43-year-old Bethan Higson struggled to push her old-fashioned manual wheelchair, even within her home and said she felt the world was passing her by.
She faced a wait of up to three years for a motorised version until not-for-proft group Hyndburn Homewise stepped in.
Homewise, who run the not-for-profit Shop Mobility, raised the £2500 needed for a half-wheelchair half-scooter Rascal Turnabout so Bethan could rediscover her town.
She said: “I actually cried when Homewise came with the new wheelchair. It’s fantastic. Now I can do things, like post a letter or go to the cash machine to pay the window cleaner - things other people take for granted.
“It was very frustrating. I felt like the whole world was passing me by when I saw other people being able to go out and about past my window.”
Bethan was diagnosed with spondylitis of the spine in 1992, but over time her condition detiorated and she has been unable to leave her home unaided since 2006. Moving around her Accrington home, she had to use her foot to nudge the chair along, and trips outdoors were out of the question.
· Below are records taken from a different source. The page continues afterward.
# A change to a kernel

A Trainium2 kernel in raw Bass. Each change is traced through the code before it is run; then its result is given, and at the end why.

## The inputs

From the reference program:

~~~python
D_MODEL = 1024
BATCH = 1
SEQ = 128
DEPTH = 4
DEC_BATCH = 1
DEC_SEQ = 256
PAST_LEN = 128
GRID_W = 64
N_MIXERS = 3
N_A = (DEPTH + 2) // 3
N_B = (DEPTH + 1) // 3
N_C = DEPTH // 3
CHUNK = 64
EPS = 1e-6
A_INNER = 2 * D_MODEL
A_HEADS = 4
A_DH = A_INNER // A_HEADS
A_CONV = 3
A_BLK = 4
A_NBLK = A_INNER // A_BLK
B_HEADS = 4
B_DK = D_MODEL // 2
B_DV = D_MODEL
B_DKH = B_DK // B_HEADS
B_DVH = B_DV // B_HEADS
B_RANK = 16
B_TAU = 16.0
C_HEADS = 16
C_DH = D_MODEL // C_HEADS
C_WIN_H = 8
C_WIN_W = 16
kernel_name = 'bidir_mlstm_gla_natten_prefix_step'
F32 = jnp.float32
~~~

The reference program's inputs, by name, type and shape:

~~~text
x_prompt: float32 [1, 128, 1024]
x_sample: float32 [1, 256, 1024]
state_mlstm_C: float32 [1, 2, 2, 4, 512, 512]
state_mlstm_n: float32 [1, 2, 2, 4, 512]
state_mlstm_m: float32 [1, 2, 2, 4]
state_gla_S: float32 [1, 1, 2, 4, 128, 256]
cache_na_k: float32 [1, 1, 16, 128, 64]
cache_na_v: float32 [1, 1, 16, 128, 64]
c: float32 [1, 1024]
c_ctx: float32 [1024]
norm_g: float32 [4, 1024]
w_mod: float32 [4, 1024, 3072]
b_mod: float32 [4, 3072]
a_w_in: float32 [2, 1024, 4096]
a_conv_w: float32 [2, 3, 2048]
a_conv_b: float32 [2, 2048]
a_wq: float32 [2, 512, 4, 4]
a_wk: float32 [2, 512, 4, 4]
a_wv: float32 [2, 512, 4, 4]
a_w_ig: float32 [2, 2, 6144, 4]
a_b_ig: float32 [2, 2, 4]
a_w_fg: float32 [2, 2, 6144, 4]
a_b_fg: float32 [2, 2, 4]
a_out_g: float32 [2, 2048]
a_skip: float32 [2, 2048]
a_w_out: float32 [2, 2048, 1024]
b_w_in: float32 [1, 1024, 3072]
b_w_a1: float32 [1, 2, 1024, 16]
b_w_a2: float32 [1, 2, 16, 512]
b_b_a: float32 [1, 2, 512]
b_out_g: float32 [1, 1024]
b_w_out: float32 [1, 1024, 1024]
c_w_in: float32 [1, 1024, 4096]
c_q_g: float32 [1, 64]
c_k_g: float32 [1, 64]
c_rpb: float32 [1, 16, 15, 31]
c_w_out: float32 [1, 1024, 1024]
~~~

As she lived alone, she relied heavily on her grown up children and nearby relatives for help with even simple errands. After an Occupational Therapist recommended a motorised wheelchair, Bethan was devastated to be told it could be a two to three year wait on the social service waiting list.
Bethan’s therapist asked Hyndburn Homewise to help and the group were able to raise the full amount needed.
Bethan added: “I just hope my story is an inspiration to other people in the same boat and that there is help out there. You just have to be patient.”
Hyndburn Homewise raised the funds from two sources, The ACT Foundation and The Accrington Sick Poor Fund. Tracie Hamilton at Homewise said: “We were thrilled when we heard we’d been successful in getting the funding Bethan needs. When we were applying for funding, I’d call Bethan, and of course she’d always be home. Now it makes me smile when I can’t reach her because she’s always out and about.”